L’intervista con il governatore del Veneto mette in luce un’affermazione non da poco: in trent’anni, solo due governatori hanno calcato il suolo veneto. Mentre alcuni esperti denunciano questa situazione come “non normale”, il governatore rivendica il diritto dei cittadini di eleggere i propri rappresentanti. Eppure, ci si chiede, non è ancor più “non normale” che alcune regioni non vedano rinnovi? Se due governatori hanno monopolizzato il potere per decenni, di che scelta stiamo parlando?

Citando il giurista Gerotto, si parla di alternanza come di un concetto sacro. E se l’elettore ha sempre il potere di scegliere? Ma è evidente che in contesti dove il consenso è tutto, il “gioco democratico” viene giocato con carte truccate. Come mai i partiti sfruttano questa continuità quando i risultati elettorali non sembrano confermare la loro presenza nel panorama politico?

Un Rinvio dei Voti e dei Mandati

Eccoci a parlare di mandati, che il governatore sostiene non debbano essere un tabù. Deve forse sorprendere il fatto che sia “contro il blocco” per i parlamentari, mentre ammette che per altre cariche possa essere opportuno? Qui emerge una visione ironica della meritocrazia: è più facile escludere per scoprire sapienti alchimie di potere piuttosto che riconoscere che il sistema ha dei grossi limiti e richiede un cambio di rotta. Ammetterlo richiederebbe coerenza, eppure si preferisce mantenere le nuvole in cielo.

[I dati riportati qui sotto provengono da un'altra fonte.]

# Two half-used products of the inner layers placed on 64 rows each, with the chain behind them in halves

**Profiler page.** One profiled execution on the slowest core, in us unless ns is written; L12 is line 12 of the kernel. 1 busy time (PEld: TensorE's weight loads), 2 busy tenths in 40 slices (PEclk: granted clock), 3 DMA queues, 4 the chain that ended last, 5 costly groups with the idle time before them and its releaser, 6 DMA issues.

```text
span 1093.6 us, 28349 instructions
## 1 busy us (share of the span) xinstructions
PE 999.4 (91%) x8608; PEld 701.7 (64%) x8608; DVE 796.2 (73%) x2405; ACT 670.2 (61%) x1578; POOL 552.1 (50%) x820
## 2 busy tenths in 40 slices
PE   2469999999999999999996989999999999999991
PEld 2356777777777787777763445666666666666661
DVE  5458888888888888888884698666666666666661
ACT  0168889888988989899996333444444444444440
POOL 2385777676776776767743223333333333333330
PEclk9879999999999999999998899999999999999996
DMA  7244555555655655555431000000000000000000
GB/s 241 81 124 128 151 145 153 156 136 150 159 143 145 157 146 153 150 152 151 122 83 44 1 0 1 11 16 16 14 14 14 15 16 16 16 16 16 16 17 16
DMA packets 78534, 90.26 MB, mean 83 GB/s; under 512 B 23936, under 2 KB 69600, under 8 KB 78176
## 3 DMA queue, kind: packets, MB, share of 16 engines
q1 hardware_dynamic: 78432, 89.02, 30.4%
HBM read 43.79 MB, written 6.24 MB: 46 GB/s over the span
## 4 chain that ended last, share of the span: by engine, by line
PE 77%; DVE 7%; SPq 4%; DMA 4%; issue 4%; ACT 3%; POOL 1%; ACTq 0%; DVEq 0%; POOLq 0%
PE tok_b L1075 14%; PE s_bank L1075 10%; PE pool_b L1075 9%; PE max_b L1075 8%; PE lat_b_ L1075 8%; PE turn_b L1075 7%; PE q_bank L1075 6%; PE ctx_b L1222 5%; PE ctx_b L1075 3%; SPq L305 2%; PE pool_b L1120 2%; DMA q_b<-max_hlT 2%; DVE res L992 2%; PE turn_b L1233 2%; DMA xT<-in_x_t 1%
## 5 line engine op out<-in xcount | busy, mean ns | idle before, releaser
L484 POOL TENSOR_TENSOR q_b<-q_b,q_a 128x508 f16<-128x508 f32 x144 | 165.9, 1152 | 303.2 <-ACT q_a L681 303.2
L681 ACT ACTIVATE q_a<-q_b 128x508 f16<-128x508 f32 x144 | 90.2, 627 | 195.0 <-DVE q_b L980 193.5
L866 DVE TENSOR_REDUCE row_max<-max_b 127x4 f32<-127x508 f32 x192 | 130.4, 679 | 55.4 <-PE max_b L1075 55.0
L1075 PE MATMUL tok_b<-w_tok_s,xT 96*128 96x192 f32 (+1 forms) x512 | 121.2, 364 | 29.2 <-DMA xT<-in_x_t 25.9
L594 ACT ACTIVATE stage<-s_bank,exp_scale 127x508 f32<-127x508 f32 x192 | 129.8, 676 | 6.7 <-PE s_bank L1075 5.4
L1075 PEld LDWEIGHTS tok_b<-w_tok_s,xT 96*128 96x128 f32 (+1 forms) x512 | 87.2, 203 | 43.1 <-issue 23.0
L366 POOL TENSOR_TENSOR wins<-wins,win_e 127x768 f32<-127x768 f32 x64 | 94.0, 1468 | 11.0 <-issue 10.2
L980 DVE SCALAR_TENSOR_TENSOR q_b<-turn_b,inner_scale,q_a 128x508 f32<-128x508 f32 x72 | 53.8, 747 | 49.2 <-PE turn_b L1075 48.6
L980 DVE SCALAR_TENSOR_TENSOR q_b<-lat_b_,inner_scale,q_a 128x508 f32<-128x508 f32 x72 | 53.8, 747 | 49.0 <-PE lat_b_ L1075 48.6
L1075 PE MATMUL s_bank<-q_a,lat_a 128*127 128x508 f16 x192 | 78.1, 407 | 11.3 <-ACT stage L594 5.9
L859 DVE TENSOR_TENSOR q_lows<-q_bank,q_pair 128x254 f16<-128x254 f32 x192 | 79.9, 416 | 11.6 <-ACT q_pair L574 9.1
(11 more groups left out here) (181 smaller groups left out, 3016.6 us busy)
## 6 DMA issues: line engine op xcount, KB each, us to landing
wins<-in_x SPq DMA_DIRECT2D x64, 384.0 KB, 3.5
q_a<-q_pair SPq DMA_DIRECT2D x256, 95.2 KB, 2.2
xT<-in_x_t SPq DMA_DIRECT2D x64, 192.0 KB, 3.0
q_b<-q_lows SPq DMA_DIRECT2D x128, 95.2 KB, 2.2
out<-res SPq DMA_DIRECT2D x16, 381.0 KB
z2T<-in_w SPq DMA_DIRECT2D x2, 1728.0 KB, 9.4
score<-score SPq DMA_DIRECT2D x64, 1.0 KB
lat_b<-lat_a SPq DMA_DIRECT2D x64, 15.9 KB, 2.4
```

Una Scelta o una Illusione?

La visione suggerita è che almeno tre mandati possano garantire continuità. Ma continuità per chi? E in nome di cosa? Seppur nobile, l’assunto è così lontano dalla praticità, che anticipa forti sospetti sulla vera idea di democrazia. Nella sfera privata, i risultati parlerebbero chiaro, con azionisti che avrebbero la parola finale. Ma nella pubblica amministrazione, quasi si suggerisca che il cittadino sia troppo “ignorante” per decidere chi gli amministra la vita quotidiana.

Ci troviamo di fronte a una palese dicotomia: l’ideale di un sistema democratico, dove la scelta deve necessariamente riflettere l’opinione dei cittadini. Eppure, gli argomenti veicolati dai governatori sembrano suggerire che un’interpretazione più elastica sia tollerata, sempre che il loro consenso continui a lucrare su politiche e promesse che appaiono come fumo negli occhi.

Possibili Soluzioni, con Ironia

E ora, cosa rimane a questa politica che cerca un terzo mandato come un cane che insegue la propria coda? Forse, sarebbe il caso di riflettere su un mercato del potere più aperto, o su lunghe riflessioni su cosa significhi davvero il termine rinnovamento. E se pianificassimo un sistema di consensi a lungo termine che allontani i rappresentanti polivalenti dai palazzi?

Ma, ahimè, l’implementazione di queste idee potrebbe durare tanto quanto un piano di riforma eternamente “in discussione”. Perché, come sempre, la realtà è spesso una landa desolata di buone intenzioni e dolci promesse.